I think we can most truly describe her as we all thought of her, as we remember her, if we recall the words of the great apostle, Paul: “Though I speak with the tongues of men and of angels, and have not love, I am become as sounding brass, or a tinkling cymbal.”
We remember her, we, and all who knew her, all those whose paths of life touched hers – We remember her as one who “had love.” Hers Was the precious gift of love. Her whole life was spent in the service of others. Even in her last act she gave testimony to her love. She feared that the sickness of her mind would grow worse, not better. She feared a greater evil, a greater calamity, for her family; and she wanted to choose for them the lesser evil. That is the real meaning of her last act of renunciation and sacrifice.
If we remember her that way we Will remember her truly as she really was. And we will speak the truth if we say that her last action in taking her own life was no sin, but on the contrary, a final demonstration of the basic principle of her life, of her love and concern for others.

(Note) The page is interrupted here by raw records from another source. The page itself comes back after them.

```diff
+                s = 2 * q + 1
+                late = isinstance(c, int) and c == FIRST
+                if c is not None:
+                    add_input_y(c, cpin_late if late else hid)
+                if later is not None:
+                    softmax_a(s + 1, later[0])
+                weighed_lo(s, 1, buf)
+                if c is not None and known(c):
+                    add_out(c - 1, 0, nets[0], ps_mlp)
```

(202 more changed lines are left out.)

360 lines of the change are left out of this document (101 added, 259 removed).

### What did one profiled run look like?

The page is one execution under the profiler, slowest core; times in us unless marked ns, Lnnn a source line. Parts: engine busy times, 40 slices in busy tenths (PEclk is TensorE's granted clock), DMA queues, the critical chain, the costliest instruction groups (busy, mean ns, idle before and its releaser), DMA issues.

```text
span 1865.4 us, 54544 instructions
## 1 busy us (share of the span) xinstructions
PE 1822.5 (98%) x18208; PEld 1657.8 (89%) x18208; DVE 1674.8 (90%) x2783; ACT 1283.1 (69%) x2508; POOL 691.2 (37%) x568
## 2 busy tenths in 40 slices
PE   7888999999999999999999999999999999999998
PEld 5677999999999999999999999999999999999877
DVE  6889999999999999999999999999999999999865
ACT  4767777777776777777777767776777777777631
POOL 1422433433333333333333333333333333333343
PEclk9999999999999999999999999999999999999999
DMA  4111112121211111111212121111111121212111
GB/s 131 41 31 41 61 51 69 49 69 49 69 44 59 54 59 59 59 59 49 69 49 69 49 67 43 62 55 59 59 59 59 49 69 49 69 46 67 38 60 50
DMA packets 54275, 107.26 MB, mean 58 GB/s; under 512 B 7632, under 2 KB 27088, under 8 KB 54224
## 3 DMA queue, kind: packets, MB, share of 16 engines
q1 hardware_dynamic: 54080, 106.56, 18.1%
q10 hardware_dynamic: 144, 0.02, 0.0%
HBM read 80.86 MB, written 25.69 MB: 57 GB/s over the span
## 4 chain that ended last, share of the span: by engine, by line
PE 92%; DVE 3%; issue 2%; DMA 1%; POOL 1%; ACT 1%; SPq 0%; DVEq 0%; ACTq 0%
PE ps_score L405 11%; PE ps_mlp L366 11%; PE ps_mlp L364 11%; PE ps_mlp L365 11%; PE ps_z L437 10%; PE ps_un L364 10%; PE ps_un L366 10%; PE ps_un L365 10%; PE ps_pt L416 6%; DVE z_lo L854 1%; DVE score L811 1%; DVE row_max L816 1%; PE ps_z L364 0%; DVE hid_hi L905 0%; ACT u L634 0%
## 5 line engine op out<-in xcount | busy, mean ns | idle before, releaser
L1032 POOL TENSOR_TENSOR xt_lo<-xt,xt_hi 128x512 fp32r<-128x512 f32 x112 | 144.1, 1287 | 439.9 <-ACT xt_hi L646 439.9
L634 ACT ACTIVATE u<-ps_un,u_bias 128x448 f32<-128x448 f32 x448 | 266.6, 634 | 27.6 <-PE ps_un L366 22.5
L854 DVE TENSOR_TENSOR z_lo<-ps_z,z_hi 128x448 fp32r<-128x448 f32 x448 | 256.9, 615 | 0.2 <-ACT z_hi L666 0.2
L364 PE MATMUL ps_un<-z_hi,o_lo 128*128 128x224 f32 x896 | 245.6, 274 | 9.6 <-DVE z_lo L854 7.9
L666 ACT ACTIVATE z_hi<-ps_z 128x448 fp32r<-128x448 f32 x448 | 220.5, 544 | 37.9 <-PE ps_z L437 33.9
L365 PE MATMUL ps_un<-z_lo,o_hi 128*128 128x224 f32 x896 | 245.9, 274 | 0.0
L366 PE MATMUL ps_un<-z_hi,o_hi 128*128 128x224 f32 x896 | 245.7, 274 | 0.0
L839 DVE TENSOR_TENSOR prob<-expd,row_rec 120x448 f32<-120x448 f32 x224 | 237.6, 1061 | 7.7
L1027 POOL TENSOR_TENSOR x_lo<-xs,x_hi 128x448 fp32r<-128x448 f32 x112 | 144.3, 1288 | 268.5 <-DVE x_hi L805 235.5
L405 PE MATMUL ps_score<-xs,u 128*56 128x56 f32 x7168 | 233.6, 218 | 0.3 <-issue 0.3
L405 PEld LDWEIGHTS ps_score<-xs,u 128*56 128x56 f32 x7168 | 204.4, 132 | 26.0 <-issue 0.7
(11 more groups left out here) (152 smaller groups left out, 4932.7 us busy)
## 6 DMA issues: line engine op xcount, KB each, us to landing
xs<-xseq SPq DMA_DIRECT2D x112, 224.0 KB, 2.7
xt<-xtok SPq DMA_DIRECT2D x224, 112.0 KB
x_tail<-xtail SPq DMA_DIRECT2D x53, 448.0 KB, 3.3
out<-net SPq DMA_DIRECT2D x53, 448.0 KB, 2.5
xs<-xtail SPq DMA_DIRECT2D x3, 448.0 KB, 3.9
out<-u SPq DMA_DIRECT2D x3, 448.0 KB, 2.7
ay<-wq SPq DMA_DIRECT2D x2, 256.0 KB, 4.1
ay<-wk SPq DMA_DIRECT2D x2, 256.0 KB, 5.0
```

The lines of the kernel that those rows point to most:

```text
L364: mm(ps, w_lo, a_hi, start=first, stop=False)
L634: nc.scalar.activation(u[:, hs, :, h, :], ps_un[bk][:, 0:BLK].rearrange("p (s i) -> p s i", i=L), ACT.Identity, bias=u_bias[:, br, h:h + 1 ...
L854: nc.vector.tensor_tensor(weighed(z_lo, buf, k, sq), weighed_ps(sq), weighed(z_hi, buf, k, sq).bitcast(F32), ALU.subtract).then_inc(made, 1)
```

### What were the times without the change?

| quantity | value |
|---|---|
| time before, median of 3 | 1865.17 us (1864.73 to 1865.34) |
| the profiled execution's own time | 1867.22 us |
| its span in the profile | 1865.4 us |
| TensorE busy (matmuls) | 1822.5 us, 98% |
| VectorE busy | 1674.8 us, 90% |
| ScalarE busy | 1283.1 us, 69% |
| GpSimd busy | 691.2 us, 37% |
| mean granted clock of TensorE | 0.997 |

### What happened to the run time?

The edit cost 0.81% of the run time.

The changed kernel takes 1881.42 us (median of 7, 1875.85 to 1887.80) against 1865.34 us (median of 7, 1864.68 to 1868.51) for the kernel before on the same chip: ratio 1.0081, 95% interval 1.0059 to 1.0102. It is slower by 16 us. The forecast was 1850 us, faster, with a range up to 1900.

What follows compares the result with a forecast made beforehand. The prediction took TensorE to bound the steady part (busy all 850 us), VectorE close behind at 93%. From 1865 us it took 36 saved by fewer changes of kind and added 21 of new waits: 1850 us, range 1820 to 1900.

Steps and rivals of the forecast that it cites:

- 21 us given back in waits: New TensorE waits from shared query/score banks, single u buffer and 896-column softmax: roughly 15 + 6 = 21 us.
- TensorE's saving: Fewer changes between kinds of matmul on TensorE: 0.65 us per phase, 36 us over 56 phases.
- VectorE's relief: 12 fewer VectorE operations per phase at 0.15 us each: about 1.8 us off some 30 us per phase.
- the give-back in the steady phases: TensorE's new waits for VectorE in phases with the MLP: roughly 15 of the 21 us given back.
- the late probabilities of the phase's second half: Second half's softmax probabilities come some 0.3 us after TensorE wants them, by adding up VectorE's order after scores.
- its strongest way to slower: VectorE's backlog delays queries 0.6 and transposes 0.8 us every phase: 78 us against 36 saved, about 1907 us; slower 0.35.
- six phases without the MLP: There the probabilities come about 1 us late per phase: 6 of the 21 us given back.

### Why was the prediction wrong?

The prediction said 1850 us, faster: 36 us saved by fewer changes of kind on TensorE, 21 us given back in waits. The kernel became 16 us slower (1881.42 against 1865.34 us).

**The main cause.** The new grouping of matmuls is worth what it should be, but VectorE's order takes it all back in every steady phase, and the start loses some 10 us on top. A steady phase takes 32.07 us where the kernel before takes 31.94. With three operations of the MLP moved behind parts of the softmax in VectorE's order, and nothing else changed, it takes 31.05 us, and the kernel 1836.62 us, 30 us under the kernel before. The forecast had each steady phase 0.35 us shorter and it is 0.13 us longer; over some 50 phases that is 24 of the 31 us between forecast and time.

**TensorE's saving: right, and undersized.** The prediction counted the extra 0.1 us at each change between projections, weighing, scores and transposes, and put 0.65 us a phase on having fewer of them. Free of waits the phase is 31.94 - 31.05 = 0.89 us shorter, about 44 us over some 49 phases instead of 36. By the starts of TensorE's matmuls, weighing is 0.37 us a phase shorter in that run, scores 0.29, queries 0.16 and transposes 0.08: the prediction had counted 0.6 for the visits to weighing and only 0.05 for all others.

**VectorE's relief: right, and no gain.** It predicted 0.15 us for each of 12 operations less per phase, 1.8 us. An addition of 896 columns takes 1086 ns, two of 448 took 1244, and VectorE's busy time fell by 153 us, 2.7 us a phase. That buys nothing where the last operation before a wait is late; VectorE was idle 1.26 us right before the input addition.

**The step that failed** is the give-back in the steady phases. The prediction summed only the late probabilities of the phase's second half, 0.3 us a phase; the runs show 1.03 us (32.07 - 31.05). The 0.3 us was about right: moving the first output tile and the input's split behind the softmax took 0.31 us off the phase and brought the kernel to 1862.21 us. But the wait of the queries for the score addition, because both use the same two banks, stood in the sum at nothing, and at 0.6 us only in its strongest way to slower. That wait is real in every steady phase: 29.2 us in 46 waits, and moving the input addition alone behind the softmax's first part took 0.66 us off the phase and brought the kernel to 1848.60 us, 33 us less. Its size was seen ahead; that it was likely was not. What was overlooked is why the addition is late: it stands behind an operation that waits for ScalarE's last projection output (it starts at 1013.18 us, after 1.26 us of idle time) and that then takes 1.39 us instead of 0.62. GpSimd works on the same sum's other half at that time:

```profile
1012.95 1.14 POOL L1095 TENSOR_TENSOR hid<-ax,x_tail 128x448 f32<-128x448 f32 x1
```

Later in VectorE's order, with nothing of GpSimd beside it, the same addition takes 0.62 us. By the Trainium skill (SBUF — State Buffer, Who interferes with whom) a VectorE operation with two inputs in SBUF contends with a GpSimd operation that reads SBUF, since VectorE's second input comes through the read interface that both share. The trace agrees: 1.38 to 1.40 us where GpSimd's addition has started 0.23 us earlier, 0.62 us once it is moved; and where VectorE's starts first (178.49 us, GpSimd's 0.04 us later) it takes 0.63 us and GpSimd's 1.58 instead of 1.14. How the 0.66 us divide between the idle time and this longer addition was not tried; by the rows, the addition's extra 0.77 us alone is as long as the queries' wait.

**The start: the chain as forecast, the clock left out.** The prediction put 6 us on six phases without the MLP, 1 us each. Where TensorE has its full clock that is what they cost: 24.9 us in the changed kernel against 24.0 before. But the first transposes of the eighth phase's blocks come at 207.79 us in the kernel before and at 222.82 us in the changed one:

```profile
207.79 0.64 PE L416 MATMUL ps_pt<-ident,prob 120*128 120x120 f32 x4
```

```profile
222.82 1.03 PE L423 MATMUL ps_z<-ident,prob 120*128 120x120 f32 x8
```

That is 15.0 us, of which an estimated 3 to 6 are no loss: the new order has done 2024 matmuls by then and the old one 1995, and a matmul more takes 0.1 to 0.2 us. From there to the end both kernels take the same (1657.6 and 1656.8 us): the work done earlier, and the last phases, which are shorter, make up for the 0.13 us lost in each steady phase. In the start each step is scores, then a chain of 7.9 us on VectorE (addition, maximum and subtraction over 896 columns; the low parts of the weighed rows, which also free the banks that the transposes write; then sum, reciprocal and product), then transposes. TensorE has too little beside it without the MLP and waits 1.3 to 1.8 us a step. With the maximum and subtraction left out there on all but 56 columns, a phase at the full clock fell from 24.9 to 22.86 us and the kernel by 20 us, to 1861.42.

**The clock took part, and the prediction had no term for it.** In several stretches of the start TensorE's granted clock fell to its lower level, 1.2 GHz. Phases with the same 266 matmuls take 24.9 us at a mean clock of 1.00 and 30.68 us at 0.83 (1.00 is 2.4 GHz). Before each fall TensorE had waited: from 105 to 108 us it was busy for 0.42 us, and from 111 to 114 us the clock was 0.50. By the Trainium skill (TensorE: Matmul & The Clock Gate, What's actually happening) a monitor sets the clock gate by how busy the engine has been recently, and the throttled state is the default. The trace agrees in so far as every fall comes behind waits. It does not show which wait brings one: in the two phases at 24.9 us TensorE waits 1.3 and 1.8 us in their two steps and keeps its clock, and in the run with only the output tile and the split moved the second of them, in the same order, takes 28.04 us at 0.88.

It is not for us to enquire into the wisdom of her act, or to judge, or to criticize. It is only for us to try to understand. It is for us only, as we stand here with the grief-stricken family of this blameless woman, the blameless husband, and the blameless son and the grieving sister – it is only for us to say to them that we, their friends and comrades, do understand. We stand here with our arms around them in sympathy and solidarity. And we entreat them: Dear friends, do not refuse to be comforted. Be rather comforted and consoled by the memory of all that Inger gave to you to all of us. We are all better for that, and our lives are brighter.
But even here, as we say farewell to Inger, we must not forget our duty. We must not forget that we are soldiers in the war for the liberation of humanity. We must remember, too, that Inger in her own way, in her own fashion, was also a soldier of the revolution. For that her grave, as the poet Heine said, should be marked not with a cross but with a sword. We must all try to do a little more now to make up for her loss and to honor her memory.
The strongest warrant for living is the sense of being needed. The world needs us; the party needs us. I venture to remind the stricken husband of this dear woman; I venture to remind him that for the old guard of the party, to which he and she both belong, duty is the first commandment. And when duty calls, even though they have been knocked to the earth and have to crawl on their hands and knees, the old guard will answer and obey.
We who have this philosophy dare to end even a funeral service on a martial note. We will say farewell now to this dear child who blessed out lives with her love. And then we will rise, all of us together, rise from the ashes of grief to go back to work, back to the battle.